**** Dataset entries ****
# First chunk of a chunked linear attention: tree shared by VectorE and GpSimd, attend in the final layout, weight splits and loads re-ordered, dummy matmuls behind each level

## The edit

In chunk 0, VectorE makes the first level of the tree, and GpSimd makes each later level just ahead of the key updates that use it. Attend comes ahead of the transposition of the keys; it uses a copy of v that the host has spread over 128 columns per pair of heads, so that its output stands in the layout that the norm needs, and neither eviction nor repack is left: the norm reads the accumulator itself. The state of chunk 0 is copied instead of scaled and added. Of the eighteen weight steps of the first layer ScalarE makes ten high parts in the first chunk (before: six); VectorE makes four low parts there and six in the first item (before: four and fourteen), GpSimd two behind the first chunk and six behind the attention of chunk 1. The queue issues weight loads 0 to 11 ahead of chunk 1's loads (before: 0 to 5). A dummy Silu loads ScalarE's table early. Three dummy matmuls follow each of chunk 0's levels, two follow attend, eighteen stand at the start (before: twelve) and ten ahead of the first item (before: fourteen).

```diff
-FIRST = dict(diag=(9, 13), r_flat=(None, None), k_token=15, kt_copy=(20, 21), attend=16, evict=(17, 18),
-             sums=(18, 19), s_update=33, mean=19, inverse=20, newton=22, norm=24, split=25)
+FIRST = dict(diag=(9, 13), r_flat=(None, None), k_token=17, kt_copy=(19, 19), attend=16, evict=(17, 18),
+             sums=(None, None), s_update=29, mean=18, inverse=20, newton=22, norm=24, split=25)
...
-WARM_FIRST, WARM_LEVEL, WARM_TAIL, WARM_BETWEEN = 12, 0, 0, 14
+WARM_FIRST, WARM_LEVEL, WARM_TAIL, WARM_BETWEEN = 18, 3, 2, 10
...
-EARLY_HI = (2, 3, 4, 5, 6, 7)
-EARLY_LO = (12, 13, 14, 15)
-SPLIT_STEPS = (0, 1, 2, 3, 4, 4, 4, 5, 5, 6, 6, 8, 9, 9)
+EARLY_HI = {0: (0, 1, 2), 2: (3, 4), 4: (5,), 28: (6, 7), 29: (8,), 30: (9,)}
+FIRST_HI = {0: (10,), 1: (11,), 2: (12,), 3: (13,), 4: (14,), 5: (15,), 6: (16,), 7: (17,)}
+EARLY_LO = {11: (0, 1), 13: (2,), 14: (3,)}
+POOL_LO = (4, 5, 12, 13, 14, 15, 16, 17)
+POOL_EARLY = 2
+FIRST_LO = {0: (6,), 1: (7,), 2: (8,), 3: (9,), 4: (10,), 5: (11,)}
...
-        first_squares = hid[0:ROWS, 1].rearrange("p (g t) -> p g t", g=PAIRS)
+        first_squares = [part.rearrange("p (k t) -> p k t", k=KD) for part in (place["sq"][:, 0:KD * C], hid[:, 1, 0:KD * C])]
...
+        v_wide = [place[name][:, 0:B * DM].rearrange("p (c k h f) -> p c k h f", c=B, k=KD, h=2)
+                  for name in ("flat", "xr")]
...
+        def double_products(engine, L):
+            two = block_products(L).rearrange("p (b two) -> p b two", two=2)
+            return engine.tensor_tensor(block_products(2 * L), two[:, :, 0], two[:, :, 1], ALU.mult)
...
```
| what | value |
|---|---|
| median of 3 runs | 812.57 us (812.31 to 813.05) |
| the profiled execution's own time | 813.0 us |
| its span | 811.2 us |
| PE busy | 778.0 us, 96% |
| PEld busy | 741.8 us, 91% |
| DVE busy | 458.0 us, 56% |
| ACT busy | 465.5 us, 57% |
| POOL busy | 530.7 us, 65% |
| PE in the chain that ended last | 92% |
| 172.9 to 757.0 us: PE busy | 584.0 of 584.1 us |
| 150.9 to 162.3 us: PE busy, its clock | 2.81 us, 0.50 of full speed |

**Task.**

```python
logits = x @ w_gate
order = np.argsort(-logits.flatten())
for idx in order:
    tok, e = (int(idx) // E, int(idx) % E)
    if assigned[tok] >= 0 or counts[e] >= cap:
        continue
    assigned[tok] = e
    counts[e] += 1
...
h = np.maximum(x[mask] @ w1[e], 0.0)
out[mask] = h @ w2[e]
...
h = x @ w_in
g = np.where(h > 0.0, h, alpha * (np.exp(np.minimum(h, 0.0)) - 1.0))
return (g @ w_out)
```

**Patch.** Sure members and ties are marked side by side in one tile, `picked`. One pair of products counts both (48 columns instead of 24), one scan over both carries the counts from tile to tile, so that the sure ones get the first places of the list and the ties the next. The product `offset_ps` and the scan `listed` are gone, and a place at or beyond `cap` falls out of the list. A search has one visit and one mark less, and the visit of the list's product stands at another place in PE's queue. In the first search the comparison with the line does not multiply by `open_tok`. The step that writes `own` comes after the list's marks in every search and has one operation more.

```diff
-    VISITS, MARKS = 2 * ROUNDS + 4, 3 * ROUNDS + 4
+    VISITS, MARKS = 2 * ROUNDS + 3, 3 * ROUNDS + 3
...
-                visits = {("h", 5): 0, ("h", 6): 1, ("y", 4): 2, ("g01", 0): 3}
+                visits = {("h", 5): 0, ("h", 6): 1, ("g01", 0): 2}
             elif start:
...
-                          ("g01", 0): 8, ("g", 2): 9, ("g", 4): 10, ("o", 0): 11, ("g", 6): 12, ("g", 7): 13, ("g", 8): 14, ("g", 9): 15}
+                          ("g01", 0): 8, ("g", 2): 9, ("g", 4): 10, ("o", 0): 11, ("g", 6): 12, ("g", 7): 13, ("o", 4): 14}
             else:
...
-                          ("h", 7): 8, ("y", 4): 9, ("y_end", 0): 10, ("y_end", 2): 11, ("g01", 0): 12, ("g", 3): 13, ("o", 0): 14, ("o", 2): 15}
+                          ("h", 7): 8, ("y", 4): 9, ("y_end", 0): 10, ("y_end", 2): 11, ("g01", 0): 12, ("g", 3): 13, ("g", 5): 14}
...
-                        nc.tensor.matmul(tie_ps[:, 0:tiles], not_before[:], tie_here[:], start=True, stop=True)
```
****
### Directions for this task
Copy each line in the listing where "matmuls" appears.

### Answer to this problem
# First chunk of a chunked linear attention: tree shared by VectorE and GpSimd, attend in the final layout, weight splits and loads re-ordered, dummy matmuls behind each level
In chunk 0, VectorE makes the first level of the tree, and GpSimd makes each later level just ahead of the key updates that use it. Attend comes ahead of the transposition of the keys; it uses a copy of v that the host has spread over 128 columns per pair of heads, so that its output stands in the layout that the norm needs, and neither eviction nor repack is left: the norm reads the accumulator itself. The state of chunk 0 is copied instead of scaled and added. Of the eighteen weight steps of the first layer ScalarE makes ten high parts in the first chunk (before: six); VectorE makes four low parts there and six in the first item (before: four and fourteen), GpSimd two behind the first chunk and six behind the attention of chunk 1. The queue issues weight loads 0 to 11 ahead of chunk 1's loads (before: 0 to 5). A dummy Silu loads ScalarE's table early. Three dummy matmuls follow each of chunk 0's levels, two follow attend, eighteen stand at the start (before: twelve) and ten ahead of the first item (before: fourteen).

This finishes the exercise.